Records supplied:

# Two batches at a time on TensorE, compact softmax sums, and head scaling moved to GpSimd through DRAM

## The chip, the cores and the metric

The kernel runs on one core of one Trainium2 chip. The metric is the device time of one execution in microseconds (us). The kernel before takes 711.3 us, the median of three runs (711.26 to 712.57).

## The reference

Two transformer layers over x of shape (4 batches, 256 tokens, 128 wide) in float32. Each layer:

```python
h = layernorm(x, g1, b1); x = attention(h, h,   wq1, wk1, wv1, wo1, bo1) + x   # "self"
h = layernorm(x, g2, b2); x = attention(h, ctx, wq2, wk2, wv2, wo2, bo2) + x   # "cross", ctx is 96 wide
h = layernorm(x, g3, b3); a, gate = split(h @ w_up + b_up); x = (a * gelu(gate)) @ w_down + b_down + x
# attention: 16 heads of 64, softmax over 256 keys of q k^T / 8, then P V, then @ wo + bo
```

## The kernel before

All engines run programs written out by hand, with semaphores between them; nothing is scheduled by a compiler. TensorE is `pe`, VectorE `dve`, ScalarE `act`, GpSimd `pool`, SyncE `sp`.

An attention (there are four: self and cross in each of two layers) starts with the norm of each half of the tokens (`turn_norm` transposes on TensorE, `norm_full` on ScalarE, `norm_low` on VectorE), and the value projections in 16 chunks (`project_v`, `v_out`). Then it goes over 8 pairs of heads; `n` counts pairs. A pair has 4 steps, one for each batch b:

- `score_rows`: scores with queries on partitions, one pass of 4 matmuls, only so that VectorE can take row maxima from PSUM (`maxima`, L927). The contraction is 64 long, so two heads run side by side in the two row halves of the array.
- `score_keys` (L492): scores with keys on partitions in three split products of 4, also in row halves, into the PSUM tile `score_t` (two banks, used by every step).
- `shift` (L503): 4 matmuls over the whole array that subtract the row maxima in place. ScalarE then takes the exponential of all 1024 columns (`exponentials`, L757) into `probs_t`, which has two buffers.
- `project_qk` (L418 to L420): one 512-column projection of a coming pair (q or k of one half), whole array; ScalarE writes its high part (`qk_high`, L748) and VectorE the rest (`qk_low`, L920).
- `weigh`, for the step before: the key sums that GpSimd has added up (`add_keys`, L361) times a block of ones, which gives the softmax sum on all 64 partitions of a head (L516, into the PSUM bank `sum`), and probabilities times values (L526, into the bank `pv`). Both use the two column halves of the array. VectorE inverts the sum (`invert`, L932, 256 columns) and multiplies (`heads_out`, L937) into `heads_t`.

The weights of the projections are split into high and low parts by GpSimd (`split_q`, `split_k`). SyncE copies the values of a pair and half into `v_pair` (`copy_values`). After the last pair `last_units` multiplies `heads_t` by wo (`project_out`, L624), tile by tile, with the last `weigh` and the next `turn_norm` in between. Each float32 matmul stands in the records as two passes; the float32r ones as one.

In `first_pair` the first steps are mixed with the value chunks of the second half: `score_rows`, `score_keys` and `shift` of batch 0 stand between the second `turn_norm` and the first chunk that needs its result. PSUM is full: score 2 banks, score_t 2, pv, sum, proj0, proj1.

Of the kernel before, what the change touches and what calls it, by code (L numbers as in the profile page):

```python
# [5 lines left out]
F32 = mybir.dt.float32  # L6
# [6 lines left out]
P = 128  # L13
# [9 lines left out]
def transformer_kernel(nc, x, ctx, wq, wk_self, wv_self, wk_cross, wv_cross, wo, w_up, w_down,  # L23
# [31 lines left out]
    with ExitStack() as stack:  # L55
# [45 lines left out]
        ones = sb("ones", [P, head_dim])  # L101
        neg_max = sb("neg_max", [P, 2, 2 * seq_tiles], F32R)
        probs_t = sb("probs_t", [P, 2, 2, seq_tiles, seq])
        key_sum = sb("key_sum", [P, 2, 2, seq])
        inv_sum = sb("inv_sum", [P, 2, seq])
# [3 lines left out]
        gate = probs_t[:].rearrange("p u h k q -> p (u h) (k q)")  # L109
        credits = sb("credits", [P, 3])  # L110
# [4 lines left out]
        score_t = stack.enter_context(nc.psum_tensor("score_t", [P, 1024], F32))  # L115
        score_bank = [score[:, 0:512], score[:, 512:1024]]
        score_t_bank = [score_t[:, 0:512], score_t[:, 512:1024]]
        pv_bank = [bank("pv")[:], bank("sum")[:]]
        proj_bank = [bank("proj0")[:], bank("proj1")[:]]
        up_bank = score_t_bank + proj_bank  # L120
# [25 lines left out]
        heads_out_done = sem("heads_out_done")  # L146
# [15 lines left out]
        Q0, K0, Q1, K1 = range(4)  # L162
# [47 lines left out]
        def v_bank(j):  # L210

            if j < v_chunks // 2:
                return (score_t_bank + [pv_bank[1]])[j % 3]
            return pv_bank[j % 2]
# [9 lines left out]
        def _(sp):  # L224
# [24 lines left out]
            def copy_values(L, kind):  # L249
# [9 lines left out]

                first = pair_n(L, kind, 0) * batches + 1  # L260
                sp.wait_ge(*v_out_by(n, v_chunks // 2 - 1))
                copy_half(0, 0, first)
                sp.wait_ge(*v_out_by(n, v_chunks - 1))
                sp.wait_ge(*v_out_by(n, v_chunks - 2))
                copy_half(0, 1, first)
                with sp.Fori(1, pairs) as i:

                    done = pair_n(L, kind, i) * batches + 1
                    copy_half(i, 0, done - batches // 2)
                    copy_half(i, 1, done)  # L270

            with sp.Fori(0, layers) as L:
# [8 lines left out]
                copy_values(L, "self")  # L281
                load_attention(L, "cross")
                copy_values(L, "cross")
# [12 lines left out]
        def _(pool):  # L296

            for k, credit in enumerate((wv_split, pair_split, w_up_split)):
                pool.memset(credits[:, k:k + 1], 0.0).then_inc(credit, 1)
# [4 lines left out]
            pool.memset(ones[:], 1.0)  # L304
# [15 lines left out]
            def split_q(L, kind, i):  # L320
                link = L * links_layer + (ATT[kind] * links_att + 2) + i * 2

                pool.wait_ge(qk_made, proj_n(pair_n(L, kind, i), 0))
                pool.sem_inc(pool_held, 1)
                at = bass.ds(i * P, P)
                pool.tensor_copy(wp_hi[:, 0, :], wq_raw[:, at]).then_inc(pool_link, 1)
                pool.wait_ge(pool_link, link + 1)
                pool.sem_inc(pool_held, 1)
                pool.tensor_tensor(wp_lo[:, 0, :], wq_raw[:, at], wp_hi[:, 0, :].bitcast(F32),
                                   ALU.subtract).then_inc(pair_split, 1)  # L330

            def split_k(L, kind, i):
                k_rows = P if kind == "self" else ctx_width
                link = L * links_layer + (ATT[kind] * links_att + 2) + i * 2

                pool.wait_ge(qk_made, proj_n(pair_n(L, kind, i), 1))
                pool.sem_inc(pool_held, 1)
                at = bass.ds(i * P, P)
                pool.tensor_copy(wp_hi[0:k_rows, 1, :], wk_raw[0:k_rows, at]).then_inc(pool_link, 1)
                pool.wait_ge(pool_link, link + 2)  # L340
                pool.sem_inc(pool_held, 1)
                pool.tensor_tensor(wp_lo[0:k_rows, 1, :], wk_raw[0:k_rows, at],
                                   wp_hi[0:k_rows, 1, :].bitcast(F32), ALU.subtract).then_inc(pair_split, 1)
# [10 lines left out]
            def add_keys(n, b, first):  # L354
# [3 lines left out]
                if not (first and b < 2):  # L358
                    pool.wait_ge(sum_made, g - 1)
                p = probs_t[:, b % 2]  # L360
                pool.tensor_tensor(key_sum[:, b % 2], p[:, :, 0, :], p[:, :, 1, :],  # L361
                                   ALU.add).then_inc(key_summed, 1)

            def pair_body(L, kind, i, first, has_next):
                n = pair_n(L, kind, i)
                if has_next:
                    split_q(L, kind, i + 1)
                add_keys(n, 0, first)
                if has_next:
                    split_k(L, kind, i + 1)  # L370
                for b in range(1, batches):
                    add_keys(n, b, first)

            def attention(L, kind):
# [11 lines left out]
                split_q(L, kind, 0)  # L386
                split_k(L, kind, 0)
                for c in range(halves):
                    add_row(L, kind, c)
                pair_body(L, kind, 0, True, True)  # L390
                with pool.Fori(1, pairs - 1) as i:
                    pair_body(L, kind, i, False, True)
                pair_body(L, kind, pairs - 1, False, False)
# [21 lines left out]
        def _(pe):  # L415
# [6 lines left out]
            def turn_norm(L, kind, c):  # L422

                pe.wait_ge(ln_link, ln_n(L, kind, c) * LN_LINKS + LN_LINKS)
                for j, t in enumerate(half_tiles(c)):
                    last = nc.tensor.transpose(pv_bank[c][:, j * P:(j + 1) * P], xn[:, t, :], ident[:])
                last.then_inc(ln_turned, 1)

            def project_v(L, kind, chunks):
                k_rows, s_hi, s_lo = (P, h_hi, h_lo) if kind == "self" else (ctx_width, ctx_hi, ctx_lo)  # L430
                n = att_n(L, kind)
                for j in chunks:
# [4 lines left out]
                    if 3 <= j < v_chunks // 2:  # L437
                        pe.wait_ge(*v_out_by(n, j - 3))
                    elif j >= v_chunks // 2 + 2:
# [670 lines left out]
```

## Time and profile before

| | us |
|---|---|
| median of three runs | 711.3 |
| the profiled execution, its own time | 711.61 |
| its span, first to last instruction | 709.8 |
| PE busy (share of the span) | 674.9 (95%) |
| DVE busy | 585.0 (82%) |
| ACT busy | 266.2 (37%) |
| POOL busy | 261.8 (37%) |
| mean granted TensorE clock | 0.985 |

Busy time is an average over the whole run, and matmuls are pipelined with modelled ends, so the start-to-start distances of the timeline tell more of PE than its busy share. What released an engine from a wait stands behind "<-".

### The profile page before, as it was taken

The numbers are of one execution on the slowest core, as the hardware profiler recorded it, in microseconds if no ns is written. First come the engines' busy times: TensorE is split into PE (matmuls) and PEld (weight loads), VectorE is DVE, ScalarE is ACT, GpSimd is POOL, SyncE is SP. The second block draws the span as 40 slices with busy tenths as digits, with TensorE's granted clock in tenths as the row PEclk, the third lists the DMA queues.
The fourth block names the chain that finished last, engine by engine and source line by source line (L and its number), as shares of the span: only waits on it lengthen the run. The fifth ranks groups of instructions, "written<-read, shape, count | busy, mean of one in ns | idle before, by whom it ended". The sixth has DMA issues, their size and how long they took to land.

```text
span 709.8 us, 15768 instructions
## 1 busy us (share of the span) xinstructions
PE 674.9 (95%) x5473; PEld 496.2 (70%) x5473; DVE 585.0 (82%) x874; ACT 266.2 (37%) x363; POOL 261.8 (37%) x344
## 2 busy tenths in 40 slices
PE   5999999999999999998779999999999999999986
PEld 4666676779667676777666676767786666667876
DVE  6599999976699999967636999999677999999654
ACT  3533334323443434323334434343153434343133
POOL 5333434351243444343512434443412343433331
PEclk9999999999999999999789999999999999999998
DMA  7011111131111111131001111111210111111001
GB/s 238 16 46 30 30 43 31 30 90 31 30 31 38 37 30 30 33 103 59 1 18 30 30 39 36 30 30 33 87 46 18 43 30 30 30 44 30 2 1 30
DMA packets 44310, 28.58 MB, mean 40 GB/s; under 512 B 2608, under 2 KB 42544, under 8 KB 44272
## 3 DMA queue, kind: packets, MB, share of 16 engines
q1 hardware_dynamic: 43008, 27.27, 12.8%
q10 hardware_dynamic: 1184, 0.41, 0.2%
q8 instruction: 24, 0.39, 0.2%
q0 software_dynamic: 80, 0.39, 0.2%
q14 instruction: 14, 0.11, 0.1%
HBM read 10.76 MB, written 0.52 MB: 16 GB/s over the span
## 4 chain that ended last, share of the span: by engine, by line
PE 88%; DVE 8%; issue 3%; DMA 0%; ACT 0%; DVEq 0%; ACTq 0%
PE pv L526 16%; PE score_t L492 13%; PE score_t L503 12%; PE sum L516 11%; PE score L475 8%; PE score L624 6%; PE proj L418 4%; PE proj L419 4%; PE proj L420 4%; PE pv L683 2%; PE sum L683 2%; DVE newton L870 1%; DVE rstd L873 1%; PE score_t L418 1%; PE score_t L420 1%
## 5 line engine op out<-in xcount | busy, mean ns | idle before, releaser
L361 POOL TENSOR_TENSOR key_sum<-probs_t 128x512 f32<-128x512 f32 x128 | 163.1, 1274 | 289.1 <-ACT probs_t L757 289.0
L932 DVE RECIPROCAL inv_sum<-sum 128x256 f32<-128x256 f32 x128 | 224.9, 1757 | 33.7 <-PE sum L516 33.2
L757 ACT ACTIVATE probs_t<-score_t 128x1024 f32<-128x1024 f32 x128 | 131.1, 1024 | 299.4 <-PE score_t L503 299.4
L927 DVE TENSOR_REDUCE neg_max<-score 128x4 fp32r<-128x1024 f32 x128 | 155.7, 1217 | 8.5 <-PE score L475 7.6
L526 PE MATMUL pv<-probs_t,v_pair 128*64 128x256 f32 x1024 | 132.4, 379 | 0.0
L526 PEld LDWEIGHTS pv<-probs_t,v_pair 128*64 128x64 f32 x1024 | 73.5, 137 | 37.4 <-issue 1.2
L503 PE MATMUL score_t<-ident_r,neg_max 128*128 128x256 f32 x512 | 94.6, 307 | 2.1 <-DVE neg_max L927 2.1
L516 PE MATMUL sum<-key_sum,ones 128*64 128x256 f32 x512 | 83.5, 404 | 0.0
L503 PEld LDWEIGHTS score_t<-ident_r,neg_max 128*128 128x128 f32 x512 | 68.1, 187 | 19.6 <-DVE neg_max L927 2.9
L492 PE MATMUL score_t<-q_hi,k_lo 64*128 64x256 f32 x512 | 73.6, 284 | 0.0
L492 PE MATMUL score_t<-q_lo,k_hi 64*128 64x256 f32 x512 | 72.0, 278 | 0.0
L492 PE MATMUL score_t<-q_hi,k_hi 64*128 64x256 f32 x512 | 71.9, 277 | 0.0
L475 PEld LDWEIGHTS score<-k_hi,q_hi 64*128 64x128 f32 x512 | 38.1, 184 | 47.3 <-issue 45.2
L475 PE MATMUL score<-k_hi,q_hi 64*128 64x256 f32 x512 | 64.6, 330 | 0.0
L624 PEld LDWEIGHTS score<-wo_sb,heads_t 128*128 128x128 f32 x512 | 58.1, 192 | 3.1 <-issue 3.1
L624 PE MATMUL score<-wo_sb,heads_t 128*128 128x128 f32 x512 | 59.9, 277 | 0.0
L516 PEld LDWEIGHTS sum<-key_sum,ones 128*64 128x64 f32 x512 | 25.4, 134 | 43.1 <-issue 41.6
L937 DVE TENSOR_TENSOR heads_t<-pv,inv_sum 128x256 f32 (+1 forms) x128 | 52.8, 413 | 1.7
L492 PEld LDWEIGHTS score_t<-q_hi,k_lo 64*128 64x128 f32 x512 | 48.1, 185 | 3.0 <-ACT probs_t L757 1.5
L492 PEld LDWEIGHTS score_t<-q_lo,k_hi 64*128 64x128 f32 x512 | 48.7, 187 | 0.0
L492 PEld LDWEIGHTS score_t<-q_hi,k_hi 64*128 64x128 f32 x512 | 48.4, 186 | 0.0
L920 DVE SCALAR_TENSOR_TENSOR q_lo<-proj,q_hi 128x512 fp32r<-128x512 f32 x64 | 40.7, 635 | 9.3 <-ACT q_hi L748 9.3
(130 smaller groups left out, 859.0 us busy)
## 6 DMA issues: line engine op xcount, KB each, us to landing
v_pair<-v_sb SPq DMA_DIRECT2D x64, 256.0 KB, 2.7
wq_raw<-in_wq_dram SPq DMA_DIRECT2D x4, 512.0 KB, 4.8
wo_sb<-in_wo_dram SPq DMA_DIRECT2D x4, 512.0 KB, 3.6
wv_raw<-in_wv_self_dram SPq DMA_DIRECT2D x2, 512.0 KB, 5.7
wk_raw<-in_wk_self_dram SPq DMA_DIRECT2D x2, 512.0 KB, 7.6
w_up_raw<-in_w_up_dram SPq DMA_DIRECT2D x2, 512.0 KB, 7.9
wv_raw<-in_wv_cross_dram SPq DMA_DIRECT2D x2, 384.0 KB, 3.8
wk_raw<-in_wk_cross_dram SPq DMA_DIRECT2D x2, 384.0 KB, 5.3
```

Task item:
Word for word, please print every line from the beginning of the records to the line bearing "An attention (there", counting both ends and stopping there.

Answer to this exercise:
# Two batches at a time on TensorE, compact softmax sums, and head scaling moved to GpSimd through DRAM

## The chip, the cores and the metric

The kernel runs on one core of one Trainium2 chip. The metric is the device time of one execution in microseconds (us). The kernel before takes 711.3 us, the median of three runs (711.26 to 712.57).

## The reference

Two transformer layers over x of shape (4 batches, 256 tokens, 128 wide) in float32. Each layer:

```python
h = layernorm(x, g1, b1); x = attention(h, h,   wq1, wk1, wv1, wo1, bo1) + x   # "self"
h = layernorm(x, g2, b2); x = attention(h, ctx, wq2, wk2, wv2, wo2, bo2) + x   # "cross", ctx is 96 wide
h = layernorm(x, g3, b3); a, gate = split(h @ w_up + b_up); x = (a * gelu(gate)) @ w_down + b_down + x
# attention: 16 heads of 64, softmax over 256 keys of q k^T / 8, then P V, then @ wo + bo
```

## The kernel before

All engines run programs written out by hand, with semaphores between them; nothing is scheduled by a compiler. TensorE is `pe`, VectorE `dve`, ScalarE `act`, GpSimd `pool`, SyncE `sp`.

An attention (there are four: self and cross in each of two layers) starts with the norm of each half of the tokens (`turn_norm` transposes on TensorE, `norm_full` on ScalarE, `norm_low` on VectorE), and the value projections in 16 chunks (`project_v`, `v_out`). Then it goes over 8 pairs of heads; `n` counts pairs. A pair has 4 steps, one for each batch b:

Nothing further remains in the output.